There is no universal agreement on the symbol for jerk, but $j$ is commonly used. Newton's notation for the time derivative ( ${\dot {a}},{\ddot {v}},{\overset {...}{r}}$ ) is also applied.

The fourth derivative of position, equivalent to the first derivative of jerk, is jounce.

Because of involving third derivatives, in mathematics differential equations of the form

J\left({\overset {...}{x}},{\ddot {x}},{\dot {x}},x\right)=0

are called jerk equations. It has been shown that a jerk equation, which is equivalent to a system of three first-order ordinary non-linear differential equations, is in a mathematically well defined sense the minimal setting for solutions showing chaotic behaviour. This motivates mathematical interest in jerk systems.
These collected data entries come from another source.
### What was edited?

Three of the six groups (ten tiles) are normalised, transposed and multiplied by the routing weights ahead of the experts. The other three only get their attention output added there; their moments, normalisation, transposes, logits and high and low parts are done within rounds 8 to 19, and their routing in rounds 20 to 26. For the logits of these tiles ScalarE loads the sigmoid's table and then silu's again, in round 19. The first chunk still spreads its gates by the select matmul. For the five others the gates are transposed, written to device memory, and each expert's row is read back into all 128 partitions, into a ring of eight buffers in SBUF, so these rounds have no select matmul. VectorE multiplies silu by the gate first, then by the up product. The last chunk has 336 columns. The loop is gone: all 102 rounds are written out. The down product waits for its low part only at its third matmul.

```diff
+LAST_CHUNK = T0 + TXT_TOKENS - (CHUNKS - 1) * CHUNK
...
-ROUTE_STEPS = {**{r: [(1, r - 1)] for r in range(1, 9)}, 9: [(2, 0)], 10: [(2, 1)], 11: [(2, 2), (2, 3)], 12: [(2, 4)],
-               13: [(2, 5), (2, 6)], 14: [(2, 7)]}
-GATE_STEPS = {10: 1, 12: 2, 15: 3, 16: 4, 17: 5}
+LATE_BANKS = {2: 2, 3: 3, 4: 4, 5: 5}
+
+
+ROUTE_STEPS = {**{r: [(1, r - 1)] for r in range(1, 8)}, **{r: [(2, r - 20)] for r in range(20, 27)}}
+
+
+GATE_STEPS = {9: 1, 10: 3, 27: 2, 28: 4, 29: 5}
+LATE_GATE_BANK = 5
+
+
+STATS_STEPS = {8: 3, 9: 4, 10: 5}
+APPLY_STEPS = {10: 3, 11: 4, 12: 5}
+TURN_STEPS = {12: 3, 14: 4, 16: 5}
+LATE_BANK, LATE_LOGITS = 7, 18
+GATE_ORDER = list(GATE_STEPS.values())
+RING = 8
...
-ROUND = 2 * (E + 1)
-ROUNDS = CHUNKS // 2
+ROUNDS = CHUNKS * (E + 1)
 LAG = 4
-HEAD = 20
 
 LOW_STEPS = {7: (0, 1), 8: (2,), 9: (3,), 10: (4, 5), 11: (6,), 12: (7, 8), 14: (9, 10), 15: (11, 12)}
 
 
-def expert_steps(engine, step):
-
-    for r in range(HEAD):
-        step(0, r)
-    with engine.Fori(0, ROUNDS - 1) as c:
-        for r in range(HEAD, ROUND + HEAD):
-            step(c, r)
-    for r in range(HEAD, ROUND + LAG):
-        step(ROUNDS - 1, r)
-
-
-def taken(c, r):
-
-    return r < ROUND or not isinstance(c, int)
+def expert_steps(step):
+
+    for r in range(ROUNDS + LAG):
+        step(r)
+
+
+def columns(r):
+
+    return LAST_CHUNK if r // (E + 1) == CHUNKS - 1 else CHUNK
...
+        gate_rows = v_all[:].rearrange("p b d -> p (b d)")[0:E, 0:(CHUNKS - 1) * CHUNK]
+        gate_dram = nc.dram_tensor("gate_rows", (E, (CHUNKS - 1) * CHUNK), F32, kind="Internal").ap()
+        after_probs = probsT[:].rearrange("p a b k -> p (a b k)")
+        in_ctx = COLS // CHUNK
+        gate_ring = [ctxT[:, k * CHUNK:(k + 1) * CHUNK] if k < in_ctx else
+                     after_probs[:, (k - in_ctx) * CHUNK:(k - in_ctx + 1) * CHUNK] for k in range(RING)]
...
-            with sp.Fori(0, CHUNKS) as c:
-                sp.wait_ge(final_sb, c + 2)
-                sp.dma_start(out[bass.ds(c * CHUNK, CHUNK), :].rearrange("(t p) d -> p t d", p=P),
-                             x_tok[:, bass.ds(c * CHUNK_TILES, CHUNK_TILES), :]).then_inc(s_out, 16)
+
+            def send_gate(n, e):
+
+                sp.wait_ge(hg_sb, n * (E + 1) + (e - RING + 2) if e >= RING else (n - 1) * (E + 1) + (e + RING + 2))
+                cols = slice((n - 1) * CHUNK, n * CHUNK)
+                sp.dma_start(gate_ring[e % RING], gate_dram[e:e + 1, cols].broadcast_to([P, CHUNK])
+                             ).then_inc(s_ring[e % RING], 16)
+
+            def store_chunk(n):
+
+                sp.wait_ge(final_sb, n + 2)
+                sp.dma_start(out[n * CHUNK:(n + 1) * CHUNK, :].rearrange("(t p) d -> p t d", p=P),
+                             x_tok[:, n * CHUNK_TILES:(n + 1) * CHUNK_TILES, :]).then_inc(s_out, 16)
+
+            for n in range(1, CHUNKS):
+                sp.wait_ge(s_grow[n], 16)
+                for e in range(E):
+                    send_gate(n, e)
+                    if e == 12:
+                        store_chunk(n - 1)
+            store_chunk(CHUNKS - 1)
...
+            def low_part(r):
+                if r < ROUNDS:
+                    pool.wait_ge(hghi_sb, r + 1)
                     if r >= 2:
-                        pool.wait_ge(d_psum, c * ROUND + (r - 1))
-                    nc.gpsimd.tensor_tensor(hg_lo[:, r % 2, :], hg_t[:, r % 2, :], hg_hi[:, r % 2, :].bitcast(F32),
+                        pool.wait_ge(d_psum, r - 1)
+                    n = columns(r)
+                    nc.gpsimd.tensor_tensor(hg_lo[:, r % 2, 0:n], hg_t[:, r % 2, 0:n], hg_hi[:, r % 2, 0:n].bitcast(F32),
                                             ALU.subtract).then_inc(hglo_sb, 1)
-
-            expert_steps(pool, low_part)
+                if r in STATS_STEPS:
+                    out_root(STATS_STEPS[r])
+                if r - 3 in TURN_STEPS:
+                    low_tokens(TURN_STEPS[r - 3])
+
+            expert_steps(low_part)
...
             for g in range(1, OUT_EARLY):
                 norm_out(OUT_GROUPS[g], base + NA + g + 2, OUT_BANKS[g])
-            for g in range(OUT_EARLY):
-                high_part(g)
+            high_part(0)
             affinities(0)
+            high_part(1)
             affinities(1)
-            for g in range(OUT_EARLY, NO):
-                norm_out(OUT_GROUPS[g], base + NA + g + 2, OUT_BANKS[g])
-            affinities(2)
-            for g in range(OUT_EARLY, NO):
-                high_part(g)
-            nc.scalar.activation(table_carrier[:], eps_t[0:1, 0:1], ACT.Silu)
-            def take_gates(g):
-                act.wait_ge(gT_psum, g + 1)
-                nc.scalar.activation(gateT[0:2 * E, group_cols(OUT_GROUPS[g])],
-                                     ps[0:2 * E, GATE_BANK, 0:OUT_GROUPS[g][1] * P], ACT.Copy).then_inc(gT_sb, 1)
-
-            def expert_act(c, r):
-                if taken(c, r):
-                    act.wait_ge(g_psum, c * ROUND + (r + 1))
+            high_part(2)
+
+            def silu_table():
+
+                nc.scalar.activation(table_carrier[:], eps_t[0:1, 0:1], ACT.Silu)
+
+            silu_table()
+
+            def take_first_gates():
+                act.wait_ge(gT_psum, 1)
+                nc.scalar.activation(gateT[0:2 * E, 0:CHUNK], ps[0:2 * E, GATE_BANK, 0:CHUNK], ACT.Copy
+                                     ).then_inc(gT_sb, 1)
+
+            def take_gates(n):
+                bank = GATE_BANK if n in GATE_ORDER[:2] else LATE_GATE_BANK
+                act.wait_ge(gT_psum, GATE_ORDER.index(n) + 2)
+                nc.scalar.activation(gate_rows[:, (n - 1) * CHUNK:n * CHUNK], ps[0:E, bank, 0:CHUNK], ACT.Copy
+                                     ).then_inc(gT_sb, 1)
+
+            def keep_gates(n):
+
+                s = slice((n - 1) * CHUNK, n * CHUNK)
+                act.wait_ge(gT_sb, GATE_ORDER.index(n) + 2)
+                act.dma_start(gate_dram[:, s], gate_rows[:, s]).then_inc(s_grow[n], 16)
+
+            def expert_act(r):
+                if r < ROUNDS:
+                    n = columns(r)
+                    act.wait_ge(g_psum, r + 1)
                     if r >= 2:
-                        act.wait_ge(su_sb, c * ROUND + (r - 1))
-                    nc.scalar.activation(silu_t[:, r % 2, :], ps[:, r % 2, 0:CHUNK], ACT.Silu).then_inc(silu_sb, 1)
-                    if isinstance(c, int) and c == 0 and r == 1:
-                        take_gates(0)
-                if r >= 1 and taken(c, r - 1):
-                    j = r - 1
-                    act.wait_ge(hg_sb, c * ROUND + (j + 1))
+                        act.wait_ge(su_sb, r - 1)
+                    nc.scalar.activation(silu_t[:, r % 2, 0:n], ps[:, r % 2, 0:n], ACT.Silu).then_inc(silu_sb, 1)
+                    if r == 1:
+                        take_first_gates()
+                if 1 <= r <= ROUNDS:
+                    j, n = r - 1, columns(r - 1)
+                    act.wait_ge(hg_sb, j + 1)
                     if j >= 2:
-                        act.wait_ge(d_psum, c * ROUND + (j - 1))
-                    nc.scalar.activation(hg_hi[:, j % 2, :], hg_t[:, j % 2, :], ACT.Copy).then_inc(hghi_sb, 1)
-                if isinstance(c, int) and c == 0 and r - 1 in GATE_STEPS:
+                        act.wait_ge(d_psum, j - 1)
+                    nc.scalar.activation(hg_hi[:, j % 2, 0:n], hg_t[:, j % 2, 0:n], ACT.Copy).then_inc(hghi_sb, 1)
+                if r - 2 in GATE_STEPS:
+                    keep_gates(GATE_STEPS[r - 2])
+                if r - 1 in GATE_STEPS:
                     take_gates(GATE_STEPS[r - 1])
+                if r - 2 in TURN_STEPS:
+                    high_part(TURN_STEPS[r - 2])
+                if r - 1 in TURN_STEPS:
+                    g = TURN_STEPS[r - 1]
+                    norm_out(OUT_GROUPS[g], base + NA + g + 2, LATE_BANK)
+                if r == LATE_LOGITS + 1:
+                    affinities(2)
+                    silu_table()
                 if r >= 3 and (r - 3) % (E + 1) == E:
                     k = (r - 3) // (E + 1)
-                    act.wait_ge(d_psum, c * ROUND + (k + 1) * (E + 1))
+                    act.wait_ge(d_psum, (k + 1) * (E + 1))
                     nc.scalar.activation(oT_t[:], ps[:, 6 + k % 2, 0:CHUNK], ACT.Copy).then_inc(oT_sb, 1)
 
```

Systems involving a fourth or higher derivative are accordingly called hyperjerk systems.

Physiological effects and human perception

Forces and path derivatives

Position $x$ itself, zeroth derivative

The most prominent force $F$ associated with the position of a particle relates through Hooke's law to the rigid stiffness $k_{r}$ of a spring:

F=-k_{r}x.

This is a force opposing the increase in displacement.

Speed $v$ , magnitude of the first derivative

A particle moving in a viscous fluid environment experiences a drag force $F_{D}$ , which, depending on the Reynolds number and its area, ranges from being proportional to $v$ up to being proportional to $v^{2}$ according to the drag equation:

F_{D}={\tfrac {1}{2}}\rho v^{2}C_{D}A,

where

\rho

is the density of the fluid,

v

is the speed of the object relative to the fluid,

A

is the cross-sectional area,

C_{D}

is the drag coefficient – a dimensionless number.

The drag coefficient depends on the scalable shape of the object and on the Reynolds number, which itself depends on the speed.

Acceleration a, magnitude of the second derivative

The acceleration $a$ is according to Newton's second law

F=m\cdot a

bound to a force $F$ by the proportionality given by the mass $m$ .

Higher derivatives

In classical mechanics of rigid bodies there are no forces associated with the higher derivatives of the path, nevertheless not only the physiological effects of jerk, but also oscillations and deformation propagation along and in non-ideally rigid bodies, require various techniques for controlling motion to avoid the resulting destructive forces. It is often reported that NASA in designing the Hubble Telescope not only limited the jerk in their requirement specification, but also the next higher derivative, the jounce.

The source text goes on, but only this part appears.